On reaching the environs of Wat Umong, the excitement became more muted. The pillar was certainly a reproduction of the Sarnath Ashokan column, but (alas!) a modern reproduction of it. This could neither be dated to the 13th century, nor did it have any connection with a king of the Lanna line. The cement and concrete replica was set up some decades ago on the initiative of the Buddhist monastic community and its patrons at Wat Umong. They also got copies made of sundry sculpted panels from Buddhist sites in India.

Several of these can be seen in a building very close to the pillar, while others are scattered around the temple grounds. These were people with a penchant for pillars since several of these reproductions are of Indian reliefs that record pillar worship. In any case, the practice of producing and acquiring replicas is an old tradition in Thailand, as it is many other parts of Asia — and as these reproductions underline, it continues to be a popular one.

Could there be an earlier invocation of something Ashokan elsewhere?
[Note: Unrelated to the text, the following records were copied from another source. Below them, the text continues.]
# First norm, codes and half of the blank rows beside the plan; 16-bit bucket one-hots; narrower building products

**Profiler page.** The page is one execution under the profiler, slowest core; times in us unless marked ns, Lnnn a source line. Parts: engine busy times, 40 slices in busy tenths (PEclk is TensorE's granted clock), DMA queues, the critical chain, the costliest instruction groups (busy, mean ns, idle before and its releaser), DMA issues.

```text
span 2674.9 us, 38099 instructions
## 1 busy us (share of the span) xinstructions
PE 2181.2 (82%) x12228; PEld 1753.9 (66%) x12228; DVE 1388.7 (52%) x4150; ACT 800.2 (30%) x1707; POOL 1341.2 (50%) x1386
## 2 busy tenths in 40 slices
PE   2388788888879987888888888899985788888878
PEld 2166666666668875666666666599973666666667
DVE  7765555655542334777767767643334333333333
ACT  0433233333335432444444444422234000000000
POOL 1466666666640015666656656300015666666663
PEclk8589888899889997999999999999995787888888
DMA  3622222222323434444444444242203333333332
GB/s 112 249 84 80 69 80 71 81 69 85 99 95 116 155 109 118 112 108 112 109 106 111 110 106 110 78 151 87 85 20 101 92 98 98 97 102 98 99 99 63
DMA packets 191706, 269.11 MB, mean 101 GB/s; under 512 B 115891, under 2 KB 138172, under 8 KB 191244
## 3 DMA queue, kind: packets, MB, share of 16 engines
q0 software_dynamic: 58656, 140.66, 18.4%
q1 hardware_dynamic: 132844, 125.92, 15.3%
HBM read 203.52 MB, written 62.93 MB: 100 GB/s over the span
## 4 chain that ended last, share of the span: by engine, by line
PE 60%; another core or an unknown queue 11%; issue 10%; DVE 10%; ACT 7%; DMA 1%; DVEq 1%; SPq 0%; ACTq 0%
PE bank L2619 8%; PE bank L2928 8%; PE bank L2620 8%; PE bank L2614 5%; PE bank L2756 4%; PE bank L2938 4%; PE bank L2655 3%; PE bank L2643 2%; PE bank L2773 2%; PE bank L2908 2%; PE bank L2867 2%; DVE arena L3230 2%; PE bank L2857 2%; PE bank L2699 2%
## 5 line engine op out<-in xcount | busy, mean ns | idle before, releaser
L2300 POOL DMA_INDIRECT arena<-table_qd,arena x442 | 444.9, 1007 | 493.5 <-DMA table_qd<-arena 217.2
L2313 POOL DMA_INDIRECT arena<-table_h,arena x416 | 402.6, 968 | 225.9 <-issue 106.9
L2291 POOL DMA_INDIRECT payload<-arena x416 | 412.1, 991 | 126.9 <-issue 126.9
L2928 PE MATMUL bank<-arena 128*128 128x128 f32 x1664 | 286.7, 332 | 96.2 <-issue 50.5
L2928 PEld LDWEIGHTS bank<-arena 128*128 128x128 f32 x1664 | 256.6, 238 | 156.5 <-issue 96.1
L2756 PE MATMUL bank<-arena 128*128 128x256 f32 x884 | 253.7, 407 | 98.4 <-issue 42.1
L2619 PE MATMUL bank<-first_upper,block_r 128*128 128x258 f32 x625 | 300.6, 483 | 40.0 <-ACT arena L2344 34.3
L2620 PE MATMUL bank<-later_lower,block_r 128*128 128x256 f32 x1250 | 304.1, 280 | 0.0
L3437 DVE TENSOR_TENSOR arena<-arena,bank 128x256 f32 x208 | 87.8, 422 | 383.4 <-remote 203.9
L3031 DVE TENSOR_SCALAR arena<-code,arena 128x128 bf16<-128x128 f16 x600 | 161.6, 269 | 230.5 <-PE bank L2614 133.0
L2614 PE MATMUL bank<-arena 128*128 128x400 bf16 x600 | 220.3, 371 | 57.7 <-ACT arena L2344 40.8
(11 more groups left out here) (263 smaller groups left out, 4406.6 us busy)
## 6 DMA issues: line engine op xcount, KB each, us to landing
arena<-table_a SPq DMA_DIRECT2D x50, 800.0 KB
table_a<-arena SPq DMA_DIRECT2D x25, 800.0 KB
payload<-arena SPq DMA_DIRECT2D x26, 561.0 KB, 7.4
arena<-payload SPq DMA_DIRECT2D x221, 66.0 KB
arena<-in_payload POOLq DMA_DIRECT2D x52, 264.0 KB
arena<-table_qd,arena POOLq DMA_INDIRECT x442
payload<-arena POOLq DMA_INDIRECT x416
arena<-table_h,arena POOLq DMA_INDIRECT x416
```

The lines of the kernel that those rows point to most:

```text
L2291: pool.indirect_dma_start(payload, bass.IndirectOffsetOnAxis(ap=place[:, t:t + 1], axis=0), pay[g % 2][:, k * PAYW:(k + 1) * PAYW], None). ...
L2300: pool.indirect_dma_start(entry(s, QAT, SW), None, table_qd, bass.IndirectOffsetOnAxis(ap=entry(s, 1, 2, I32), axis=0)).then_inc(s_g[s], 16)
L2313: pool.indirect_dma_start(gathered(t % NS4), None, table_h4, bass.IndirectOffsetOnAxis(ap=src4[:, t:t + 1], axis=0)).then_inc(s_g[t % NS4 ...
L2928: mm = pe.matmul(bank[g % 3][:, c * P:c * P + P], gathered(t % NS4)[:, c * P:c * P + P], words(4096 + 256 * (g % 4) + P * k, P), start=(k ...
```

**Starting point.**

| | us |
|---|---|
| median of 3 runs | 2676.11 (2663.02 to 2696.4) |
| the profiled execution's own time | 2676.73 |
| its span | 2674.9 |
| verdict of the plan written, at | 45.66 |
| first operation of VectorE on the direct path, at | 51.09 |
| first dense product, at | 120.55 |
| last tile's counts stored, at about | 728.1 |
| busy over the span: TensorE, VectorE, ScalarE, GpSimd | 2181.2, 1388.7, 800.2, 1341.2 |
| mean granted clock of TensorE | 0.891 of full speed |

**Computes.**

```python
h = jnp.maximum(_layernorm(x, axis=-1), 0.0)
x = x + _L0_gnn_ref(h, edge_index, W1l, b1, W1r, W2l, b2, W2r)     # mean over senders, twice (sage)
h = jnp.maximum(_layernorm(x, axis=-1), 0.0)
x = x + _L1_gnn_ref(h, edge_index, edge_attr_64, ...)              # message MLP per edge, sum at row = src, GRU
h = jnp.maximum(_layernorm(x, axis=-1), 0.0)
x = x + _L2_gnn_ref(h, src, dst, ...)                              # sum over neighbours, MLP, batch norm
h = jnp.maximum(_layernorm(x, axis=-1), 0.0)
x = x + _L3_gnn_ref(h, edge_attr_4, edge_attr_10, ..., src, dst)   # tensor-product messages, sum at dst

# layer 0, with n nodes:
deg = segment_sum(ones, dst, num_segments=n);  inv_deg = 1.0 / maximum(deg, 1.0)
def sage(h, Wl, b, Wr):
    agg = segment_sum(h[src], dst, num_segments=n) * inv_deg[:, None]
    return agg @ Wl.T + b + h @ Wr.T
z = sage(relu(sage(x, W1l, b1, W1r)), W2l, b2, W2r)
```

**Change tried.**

This appeared unexpectedly and in an unlikely place. In a small town called Lamphun which was once the capital of the old kingdom of Haripunjaya, a queen called Camadevi had become its ruler in the 10th century.

One of my students has spent much of her working life looking at India’s women rulers, and the idea of learning about a comparable Thai queen was enough motivation to go to Lamphun. Apparently, in establishing her authority, Camadevi had to fight off all kinds of attacks, and her success depended in no small measure on the valour of her war elephant. One of Camadevi’s enemies, after having seen “the dazzling red rays on the tip of the tusks of the white elephant”, was so frightened that he “fled from there unable to remain in the battle-field”. When this elephant died, local legend has it, she built a commemorative stupa on the outskirts of Lamphun, in which she got his tusks buried. A stupa which stands there attracts much worship. The regular offerings of sugarcane stalks and bananas are such that any elephant, even the spirit of a dead one, would hugely enjoy.

More Ashokan than Ashoka

But coming back to Camadevi, in this she was even more Ashokan than Ashoka himself. While both are remembered for their compassion to animals, she took it to a new level by immortalising a little- known four- legged loyal creature. Ashoka, on the other hand, built stupas over the relics of someone who was already haloed, the one and only Buddha.

We Indians are prone to puff up our chests about belonging to a subcontinent where the likes of the Buddha and Gandhi were born. Ironically, instead of imbibing their compassion, we continue to perpetrate cruelty on animals. The massacre of dogs in Tamil Nadu and the slaughter of nilgai in Bihar are only the most recent instances. While Camadevi may be separated from us by geography and chronology, this virtue of the queen of Haripunjaya is one from which India can learn a thing or two.

Nayanjot Lahiri is Professor of History at Ashoka University. She is the author of Ashoka in Ancient India (Permanent Black and Harvard University Press, 2015).